▶ [PROBLEM STATEMENT]: Search the records for "rewritten". Report every line where it occurs.

Items from a dataset:
=== Begin Enclosure ===
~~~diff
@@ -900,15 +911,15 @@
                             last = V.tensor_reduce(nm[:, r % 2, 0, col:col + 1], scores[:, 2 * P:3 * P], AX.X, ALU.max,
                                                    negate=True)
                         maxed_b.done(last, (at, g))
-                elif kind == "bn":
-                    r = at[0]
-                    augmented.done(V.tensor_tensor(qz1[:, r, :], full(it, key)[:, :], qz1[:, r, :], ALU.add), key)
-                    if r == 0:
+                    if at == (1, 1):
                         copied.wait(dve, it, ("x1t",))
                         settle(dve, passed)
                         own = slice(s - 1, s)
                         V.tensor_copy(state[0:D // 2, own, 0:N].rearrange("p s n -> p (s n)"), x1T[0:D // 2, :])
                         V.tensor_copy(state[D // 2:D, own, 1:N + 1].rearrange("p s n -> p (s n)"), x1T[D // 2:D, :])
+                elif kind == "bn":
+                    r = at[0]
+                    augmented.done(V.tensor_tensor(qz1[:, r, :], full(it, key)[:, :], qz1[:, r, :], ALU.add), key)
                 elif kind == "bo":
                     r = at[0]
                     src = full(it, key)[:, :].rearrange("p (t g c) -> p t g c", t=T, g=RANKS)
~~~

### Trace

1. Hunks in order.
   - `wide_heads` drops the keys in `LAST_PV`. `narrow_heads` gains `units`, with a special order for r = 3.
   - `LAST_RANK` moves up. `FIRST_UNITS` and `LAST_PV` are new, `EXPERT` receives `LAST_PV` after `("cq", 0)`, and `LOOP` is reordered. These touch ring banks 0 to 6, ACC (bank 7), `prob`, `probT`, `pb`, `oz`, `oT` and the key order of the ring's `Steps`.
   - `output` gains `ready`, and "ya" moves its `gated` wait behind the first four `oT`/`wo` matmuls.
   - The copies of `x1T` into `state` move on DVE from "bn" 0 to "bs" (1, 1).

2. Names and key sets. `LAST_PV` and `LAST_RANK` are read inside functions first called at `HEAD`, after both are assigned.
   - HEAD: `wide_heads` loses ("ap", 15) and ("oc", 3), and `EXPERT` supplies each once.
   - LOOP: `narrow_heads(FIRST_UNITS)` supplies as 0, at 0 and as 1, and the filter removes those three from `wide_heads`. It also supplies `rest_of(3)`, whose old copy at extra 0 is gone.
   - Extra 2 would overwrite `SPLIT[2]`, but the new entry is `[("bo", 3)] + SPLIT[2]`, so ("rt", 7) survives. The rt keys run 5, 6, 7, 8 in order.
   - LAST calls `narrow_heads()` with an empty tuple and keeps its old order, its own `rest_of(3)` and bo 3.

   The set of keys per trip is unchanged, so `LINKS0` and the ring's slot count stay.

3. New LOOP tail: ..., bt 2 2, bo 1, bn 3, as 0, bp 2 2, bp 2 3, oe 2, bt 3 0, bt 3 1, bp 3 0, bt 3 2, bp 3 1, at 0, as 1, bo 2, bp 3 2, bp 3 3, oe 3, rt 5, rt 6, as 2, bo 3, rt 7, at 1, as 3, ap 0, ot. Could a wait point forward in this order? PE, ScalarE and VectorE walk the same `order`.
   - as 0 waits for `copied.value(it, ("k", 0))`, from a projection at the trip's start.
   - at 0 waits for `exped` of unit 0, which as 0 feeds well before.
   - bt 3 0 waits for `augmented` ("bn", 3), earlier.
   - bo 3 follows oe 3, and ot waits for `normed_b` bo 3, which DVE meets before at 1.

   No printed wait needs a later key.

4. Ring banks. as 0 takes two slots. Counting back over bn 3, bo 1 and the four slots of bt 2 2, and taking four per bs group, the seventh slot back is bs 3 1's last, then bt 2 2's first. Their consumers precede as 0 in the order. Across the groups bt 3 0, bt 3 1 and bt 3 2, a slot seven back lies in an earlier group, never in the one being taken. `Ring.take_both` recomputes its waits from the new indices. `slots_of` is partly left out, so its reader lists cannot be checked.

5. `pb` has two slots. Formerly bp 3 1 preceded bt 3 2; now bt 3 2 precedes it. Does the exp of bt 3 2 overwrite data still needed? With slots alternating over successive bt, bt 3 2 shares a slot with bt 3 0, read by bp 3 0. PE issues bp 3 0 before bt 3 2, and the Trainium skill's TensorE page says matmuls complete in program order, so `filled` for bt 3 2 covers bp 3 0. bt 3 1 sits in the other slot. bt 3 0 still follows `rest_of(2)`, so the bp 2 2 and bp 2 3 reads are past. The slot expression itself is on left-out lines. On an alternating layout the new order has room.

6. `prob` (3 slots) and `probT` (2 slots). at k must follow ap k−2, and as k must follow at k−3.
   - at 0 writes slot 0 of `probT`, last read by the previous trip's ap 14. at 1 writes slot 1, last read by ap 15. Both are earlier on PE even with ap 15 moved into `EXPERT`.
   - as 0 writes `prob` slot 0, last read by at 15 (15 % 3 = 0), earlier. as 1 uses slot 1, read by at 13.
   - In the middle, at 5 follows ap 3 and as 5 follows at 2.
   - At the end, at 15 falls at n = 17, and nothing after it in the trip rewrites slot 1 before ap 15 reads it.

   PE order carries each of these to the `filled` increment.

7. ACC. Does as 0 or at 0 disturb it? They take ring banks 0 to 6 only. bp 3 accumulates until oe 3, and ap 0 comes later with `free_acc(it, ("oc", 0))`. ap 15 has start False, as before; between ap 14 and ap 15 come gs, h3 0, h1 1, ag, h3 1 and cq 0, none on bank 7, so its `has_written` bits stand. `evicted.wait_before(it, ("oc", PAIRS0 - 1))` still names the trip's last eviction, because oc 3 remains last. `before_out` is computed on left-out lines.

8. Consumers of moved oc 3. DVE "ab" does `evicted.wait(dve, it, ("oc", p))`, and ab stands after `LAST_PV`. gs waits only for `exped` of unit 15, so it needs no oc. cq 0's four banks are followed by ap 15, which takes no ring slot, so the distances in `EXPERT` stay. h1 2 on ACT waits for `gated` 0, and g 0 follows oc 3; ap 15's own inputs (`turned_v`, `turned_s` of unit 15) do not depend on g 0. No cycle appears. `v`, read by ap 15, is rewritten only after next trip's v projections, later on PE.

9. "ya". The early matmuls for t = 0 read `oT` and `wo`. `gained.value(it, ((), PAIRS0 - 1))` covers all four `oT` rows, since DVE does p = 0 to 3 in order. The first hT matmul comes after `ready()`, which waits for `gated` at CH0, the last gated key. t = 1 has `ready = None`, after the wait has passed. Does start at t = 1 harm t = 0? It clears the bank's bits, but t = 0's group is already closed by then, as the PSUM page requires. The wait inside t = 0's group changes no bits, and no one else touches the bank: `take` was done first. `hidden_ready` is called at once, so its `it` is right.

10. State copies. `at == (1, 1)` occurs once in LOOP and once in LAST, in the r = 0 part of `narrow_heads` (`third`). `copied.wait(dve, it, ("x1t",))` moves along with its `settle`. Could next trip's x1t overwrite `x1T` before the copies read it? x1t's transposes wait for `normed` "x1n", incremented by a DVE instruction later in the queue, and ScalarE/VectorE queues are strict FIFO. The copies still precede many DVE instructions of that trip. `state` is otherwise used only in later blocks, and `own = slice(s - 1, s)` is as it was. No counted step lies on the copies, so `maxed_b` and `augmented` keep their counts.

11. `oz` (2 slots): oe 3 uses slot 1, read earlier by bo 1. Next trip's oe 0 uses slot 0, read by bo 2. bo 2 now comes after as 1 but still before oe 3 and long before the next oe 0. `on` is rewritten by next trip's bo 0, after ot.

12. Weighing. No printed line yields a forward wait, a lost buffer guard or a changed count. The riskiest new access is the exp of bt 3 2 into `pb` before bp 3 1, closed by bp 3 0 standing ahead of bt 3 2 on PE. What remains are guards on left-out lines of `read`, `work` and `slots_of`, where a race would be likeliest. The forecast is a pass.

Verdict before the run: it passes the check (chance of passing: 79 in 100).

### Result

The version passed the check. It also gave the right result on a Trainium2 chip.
=== End Enclosure ===
▶ [ANSWER TO THIS EXERCISE]:
8. Consumers of moved oc 3. DVE "ab" does `evicted.wait(dve, it, ("oc", p))`, and ab stands after `LAST_PV`. gs waits only for `exped` of unit 15, so it needs no oc. cq 0's four banks are followed by ap 15, which takes no ring slot, so the distances in `EXPERT` stay. h1 2 on ACT waits for `gated` 0, and g 0 follows oc 3; ap 15's own inputs (`turned_v`, `turned_s` of unit 15) do not depend on g 0. No cycle appears. `v`, read by ap 15, is rewritten only after next trip's v projections, later on PE.
11. `oz` (2 slots): oe 3 uses slot 1, read earlier by bo 1. Next trip's oe 0 uses slot 0, read by bo 2. bo 2 now comes after as 1 but still before oe 3 and long before the next oe 0. `on` is rewritten by next trip's bo 0, after ot.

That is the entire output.